Para frear o avanço da febre amarela, é imperativo que a resposta seja ágil – o que não foi visto até agora, num governo caracterizado por respostas ruins e lentas. É preciso uma rápida detecção dos casos e a realização de campanhas de vacinação emergenciais para controlar os surtos. Desenvolvida em 1937, a vacina é o meio mais adequado de combate à febre amarela; é produto seguro, eficaz e relativamente barato, sendo uma única dose suficiente para induzir imunidade de longo prazo. Para a prevenção de surtos em regiões afetadas, a cobertura vacinal deve alcançar ao menos 80% da população sob risco. Recomenda-se, por exemplo, que sejam imunizados aqueles que estejam a pelo menos SO quilômetros de distância de um caso. Toda a população com idade acima de 9 meses não previamente imunizada precisa ser vacinada (em regiões epidêmicas há recomendação de vacinação acima dos 6 meses, quando então o risco da doença é superior àquele do evento adverso da vacina).

No Brasil, vem sendo empregada a estratégia de “vacinação de contenção”, isto é, a vacinação de toda a população em regiões onde foram descritos casos suspeitos ou confirmados de febre amarela. Trata-se de estratégia indevida, que deixa de lado a prevenção. É decisiva, também, a cooperação com serviços que monitorem de perto a mortalidade de macacos e outros animais silvestres em regiões próximas aos centros urbanos. Essas áreas funcionam como uma sentinela – se há casos de febre amarela ali, é enorme a possibilidade de ela estar chegando às cidades maiores.

A primeira epidemia de febre amarela descrita no Brasil ocorreu em 1685, no Recife. O vírus teria chegado à capital de Pernambuco em um barco procedente de São Tomé, na África, com escala em Santo Domingo, nas Antilhas. A doença foi erradicada definitivamente das cidades brasileiras em 1942, mas o vírus continuou circulando, embora apenas nas florestas. O esforço para a eliminação deu-se graças às brigadas mata-mosquitos, criadas pelo sanitarista Oswaldo Cruz, no início do século XX. Os grupos de agentes sanitários vasculhavam regiões munidos com inseticidas para acabar com os focos de insetos. Uma ação nesses moldes, agora, seria insuficiente para frear a proliferação do onipresente Aedes aegypti. Nas florestas, os mosquitos dos gêneros Haemagogus e Sabethes e o Aedes albopictus preservam o vírus da doença entre os macacos. No fim, sobram aqueles com resistência ao vírus, que, ao morrer, são substituídos por outros, vulneráveis, e, dessa forma, a febre amarela volta a atacar.

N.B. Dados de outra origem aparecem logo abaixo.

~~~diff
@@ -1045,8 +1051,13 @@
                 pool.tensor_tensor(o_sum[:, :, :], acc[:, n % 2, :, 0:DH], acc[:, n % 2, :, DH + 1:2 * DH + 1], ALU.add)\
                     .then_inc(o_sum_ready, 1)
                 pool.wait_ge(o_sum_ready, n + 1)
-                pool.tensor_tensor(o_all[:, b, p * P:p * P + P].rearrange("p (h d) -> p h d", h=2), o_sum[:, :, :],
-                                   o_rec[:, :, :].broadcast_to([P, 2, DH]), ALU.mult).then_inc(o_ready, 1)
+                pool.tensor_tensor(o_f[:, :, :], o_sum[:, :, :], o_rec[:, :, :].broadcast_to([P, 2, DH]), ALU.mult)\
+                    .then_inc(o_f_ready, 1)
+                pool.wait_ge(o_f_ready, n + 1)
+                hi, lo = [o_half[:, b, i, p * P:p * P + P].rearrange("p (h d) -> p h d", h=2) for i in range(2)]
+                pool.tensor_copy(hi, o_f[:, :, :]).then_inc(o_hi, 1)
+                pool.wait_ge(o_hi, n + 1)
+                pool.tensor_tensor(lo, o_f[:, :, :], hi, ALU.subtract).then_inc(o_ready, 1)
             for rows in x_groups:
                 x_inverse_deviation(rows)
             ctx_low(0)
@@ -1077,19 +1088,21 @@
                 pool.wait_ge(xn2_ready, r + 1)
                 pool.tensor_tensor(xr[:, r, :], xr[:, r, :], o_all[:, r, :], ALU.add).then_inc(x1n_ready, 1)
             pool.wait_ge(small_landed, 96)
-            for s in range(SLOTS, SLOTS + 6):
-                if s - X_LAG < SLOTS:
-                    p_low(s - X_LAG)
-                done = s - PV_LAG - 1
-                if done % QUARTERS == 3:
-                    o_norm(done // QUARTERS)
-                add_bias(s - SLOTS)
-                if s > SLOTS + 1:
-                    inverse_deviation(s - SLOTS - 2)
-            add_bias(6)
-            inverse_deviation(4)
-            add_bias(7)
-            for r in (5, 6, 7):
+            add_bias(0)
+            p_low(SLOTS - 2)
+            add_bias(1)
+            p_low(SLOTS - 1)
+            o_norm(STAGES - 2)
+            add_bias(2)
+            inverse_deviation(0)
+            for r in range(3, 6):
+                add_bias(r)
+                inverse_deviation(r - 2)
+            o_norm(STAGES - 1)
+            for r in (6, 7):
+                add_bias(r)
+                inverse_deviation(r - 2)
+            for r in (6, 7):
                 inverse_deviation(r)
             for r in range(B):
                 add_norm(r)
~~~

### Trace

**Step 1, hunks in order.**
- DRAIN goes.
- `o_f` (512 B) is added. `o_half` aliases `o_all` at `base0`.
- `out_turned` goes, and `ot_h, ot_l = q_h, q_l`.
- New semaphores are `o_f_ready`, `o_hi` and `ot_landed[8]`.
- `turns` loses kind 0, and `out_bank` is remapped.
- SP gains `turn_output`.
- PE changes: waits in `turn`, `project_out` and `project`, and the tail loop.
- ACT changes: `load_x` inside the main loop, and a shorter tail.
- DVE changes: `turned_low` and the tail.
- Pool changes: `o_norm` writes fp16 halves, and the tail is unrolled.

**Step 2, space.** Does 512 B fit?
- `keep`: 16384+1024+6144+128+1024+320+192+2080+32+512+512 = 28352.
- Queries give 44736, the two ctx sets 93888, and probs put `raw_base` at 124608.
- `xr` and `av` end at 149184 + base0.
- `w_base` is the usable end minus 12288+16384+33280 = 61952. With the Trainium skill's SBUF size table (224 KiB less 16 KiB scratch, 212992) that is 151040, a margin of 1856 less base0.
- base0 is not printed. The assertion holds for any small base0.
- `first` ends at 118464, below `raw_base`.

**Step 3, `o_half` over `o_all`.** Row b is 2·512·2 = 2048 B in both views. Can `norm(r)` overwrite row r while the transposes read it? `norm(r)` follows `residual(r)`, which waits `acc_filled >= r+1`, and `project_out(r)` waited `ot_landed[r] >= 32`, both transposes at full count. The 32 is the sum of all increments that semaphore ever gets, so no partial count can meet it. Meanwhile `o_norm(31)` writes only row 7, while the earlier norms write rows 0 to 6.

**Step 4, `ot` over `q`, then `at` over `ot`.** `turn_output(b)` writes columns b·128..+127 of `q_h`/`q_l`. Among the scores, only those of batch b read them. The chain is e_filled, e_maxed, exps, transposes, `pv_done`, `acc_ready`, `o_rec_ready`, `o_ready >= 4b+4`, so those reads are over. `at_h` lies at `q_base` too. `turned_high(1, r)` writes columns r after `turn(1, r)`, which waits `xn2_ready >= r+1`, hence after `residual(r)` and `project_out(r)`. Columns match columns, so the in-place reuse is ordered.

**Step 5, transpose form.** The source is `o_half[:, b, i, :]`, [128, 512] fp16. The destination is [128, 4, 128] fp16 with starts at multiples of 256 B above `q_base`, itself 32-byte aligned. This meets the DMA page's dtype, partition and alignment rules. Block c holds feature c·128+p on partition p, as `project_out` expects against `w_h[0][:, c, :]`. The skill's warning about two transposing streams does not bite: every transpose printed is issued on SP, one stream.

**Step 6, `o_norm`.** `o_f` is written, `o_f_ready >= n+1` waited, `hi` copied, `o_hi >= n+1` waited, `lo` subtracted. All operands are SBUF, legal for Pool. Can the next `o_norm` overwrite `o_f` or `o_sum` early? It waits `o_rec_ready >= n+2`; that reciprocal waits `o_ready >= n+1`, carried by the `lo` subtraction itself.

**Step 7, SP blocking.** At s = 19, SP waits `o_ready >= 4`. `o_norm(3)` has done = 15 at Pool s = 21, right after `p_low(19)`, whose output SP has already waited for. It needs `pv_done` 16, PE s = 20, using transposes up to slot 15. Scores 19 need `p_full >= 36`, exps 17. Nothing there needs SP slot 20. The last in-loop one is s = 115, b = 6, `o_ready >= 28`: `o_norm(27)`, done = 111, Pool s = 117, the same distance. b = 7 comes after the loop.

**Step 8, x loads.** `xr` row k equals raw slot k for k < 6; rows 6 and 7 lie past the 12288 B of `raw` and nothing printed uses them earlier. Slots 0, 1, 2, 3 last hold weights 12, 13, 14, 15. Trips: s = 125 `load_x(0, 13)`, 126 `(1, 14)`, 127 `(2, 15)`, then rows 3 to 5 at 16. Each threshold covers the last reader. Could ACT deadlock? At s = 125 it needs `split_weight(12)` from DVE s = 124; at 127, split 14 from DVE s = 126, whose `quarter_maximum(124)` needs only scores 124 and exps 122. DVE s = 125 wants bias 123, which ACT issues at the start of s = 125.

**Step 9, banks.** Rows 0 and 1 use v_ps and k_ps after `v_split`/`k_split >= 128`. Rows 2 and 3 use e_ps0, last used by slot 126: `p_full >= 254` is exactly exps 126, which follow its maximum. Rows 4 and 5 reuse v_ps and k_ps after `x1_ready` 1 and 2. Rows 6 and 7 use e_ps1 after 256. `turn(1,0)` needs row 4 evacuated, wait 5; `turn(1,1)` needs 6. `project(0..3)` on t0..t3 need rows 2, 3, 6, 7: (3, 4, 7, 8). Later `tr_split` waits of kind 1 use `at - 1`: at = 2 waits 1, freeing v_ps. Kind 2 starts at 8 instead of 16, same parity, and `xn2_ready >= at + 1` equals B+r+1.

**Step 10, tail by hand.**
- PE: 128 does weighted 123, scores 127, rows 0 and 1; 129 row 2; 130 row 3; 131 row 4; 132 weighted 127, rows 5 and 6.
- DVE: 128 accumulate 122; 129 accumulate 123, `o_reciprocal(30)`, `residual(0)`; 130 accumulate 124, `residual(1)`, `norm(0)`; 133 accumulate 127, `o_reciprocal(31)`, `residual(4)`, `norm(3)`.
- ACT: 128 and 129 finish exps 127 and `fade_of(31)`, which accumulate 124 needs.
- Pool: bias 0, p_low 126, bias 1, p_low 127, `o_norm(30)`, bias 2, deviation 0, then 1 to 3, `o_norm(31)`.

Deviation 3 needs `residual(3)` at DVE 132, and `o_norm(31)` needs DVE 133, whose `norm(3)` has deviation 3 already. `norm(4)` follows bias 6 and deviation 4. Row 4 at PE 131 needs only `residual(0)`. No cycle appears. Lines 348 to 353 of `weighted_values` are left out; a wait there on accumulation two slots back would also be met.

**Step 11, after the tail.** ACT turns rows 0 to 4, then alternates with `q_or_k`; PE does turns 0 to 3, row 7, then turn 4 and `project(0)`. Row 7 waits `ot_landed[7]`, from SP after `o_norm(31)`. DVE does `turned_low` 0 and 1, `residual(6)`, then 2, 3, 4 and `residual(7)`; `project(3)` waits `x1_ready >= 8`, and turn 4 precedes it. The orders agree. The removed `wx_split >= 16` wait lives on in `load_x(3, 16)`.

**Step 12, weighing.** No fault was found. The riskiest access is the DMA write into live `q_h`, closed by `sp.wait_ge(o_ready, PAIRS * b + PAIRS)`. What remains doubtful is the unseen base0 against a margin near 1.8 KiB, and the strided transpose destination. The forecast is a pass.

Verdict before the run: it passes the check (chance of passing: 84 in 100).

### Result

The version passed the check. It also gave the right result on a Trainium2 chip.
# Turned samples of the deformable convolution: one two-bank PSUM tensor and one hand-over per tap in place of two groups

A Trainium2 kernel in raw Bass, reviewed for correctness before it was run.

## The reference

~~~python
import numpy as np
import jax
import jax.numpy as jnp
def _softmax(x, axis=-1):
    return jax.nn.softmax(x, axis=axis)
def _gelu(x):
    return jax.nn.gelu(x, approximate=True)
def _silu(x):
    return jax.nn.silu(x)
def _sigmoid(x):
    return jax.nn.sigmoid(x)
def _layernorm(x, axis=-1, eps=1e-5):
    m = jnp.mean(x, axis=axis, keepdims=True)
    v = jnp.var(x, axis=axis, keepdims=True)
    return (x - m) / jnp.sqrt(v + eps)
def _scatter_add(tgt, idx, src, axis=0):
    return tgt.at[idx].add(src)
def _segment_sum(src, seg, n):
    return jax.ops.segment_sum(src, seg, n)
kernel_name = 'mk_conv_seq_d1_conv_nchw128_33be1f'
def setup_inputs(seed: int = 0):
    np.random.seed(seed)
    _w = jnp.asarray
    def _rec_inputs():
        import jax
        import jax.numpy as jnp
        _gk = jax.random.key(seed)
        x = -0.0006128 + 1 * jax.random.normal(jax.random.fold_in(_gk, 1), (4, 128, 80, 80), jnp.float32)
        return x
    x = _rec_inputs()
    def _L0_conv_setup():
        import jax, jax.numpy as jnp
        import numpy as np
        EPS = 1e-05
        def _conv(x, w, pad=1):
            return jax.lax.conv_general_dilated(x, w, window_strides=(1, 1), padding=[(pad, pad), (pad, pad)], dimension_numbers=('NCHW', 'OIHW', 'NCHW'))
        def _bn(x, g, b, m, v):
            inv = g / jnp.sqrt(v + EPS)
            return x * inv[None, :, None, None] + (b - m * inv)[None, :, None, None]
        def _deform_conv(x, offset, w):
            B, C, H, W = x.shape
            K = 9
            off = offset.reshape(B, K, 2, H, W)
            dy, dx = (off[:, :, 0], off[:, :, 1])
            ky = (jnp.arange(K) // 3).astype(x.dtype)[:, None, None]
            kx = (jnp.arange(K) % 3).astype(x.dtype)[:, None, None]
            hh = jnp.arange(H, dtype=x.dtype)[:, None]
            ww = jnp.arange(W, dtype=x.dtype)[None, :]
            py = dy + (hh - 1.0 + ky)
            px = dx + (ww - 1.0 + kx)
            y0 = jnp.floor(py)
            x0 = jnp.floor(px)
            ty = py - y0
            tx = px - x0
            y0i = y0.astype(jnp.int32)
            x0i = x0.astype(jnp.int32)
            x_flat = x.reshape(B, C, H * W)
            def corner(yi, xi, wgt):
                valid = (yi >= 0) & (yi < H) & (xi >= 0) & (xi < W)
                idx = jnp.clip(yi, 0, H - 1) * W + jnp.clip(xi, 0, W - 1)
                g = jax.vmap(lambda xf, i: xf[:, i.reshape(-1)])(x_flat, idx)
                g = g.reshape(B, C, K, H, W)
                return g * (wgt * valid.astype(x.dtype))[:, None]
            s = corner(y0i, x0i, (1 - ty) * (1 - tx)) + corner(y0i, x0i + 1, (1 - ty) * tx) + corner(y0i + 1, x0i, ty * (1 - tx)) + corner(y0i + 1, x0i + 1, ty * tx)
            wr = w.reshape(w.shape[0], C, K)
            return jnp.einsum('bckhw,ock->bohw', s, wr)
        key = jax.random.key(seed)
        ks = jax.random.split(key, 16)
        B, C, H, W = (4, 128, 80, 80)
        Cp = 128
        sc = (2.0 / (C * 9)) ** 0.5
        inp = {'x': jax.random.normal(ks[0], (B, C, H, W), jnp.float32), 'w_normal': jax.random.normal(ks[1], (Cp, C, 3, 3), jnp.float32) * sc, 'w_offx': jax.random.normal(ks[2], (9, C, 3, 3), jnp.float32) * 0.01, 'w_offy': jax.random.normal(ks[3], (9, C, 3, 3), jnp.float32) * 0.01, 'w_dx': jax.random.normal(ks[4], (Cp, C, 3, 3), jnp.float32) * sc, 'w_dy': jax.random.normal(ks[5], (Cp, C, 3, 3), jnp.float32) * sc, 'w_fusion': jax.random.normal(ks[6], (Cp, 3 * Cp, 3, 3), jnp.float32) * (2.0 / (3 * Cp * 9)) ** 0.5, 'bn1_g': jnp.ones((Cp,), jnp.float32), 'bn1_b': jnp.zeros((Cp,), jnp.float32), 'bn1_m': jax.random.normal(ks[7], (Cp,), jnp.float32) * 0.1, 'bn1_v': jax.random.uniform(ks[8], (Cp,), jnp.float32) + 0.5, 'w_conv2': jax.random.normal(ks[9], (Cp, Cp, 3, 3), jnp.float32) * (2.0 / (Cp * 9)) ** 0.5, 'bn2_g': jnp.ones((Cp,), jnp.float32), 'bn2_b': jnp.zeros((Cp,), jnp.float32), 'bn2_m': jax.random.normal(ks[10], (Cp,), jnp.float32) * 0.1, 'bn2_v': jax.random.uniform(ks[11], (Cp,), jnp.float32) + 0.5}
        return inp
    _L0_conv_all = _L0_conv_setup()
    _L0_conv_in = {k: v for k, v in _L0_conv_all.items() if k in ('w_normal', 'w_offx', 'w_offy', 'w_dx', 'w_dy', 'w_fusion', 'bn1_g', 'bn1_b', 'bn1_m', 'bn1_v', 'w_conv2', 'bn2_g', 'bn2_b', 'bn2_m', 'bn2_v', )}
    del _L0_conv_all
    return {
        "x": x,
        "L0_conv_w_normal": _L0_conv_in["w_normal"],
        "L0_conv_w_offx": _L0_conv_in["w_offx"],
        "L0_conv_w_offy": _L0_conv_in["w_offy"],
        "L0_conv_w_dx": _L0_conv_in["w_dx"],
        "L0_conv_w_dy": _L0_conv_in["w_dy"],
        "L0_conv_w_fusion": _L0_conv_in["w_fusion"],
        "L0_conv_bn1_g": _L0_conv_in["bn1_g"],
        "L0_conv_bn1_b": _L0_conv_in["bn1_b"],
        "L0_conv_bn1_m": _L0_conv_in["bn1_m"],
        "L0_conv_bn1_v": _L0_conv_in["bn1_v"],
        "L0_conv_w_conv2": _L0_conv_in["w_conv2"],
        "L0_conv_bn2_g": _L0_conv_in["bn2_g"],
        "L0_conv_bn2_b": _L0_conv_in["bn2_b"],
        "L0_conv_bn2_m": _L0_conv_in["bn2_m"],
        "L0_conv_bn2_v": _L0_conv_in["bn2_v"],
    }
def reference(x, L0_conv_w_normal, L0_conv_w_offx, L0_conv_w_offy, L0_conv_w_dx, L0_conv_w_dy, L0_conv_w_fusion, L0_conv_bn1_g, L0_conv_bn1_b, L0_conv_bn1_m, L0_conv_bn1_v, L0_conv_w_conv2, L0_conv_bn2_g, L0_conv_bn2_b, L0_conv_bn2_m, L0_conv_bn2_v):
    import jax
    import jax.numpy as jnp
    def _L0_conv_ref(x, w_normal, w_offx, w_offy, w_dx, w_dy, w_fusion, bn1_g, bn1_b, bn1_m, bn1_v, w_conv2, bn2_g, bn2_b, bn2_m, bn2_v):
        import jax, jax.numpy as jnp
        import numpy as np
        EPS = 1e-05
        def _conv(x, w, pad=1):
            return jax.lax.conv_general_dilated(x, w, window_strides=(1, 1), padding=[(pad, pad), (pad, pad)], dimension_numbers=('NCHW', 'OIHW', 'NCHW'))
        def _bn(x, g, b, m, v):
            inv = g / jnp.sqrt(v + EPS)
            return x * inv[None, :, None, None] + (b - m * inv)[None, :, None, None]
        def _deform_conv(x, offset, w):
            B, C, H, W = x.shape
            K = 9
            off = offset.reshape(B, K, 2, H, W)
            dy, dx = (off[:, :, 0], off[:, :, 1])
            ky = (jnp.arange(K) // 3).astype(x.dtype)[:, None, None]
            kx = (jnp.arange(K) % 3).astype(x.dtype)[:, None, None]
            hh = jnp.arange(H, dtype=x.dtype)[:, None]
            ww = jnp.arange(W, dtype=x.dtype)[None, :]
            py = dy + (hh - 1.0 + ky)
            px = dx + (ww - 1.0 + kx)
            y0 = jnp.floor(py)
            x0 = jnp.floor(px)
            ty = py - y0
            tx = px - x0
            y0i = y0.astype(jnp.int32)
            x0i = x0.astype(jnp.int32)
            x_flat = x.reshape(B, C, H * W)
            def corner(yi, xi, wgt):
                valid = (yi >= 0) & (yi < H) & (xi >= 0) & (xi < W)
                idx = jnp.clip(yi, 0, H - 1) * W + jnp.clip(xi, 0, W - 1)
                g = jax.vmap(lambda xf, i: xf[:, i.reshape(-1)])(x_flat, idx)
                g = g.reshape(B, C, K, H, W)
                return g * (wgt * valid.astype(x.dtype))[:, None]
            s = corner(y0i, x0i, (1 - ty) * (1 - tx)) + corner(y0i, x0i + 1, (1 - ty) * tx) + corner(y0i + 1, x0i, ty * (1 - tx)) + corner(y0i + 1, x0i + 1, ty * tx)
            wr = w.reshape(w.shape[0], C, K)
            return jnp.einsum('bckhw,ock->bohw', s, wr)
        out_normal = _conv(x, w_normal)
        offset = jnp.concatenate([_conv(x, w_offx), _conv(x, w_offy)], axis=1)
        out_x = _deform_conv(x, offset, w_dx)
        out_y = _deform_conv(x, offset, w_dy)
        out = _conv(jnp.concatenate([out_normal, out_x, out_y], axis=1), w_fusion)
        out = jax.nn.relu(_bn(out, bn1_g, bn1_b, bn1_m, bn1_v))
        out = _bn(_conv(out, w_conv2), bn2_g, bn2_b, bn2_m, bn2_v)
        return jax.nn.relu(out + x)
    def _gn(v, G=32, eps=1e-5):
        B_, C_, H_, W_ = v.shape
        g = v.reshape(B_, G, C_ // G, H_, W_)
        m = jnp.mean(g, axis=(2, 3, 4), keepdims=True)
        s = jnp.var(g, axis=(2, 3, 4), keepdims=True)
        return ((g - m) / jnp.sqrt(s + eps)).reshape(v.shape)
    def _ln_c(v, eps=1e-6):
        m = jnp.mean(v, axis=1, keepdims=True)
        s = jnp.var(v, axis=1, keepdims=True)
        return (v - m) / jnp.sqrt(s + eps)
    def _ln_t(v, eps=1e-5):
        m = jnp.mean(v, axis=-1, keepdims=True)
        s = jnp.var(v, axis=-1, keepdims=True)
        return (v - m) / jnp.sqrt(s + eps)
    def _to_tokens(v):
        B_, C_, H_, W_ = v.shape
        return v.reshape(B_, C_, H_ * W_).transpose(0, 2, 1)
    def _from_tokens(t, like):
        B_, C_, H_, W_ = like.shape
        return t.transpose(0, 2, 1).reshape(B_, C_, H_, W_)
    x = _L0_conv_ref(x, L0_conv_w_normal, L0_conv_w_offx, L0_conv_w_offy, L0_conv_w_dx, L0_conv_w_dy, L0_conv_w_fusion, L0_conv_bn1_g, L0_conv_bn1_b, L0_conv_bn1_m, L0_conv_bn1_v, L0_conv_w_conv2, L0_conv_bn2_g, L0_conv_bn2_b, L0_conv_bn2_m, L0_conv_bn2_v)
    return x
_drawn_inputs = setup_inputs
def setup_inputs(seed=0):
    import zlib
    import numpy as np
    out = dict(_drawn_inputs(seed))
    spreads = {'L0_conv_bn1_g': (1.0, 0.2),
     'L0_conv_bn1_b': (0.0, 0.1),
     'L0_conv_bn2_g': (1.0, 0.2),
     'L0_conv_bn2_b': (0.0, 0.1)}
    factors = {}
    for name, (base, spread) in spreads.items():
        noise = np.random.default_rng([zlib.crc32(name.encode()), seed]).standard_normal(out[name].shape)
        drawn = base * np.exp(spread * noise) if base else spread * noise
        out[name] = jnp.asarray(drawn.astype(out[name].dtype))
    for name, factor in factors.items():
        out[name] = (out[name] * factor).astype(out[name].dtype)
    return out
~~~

A fórmula para o início de uma epidemia é simples: pessoas infectadas introduzem o vírus em áreas fortemente povoadas onde exista elevada densidade de mosquitos transmissores e onde a maioria da população apresente pouca ou nenhuma imunidade. Ou seja, um cenário perfeitamente possível nos dias atuais. Não podemos menosprezar o problema da febre amarela. Silenciosamente, ela avança. O Brasil não precisa de mais um problema de saúde pública, que já parecia superado. Mal entendemos e enfrentamos a circulação do vírus zika, e podemos ter pela frente um novo e colossal desafio. O drama da microcefalia, visto no Nordeste, não desapareceu. A previsão é que o vírus zika agora preocupe as mães das regiões Sudeste, Centro-Oeste e Sul. Conviveremos ainda por muitos anos com essa tríplice epidemia: zika, dengue e chikungunya. É primordial não deixarmos chegar uma quarta onda, a da febre amarela.

* Médico Infectologista. Articulista da Revista Veja. Artigo na Edição nº 2514, de 25/01/2017.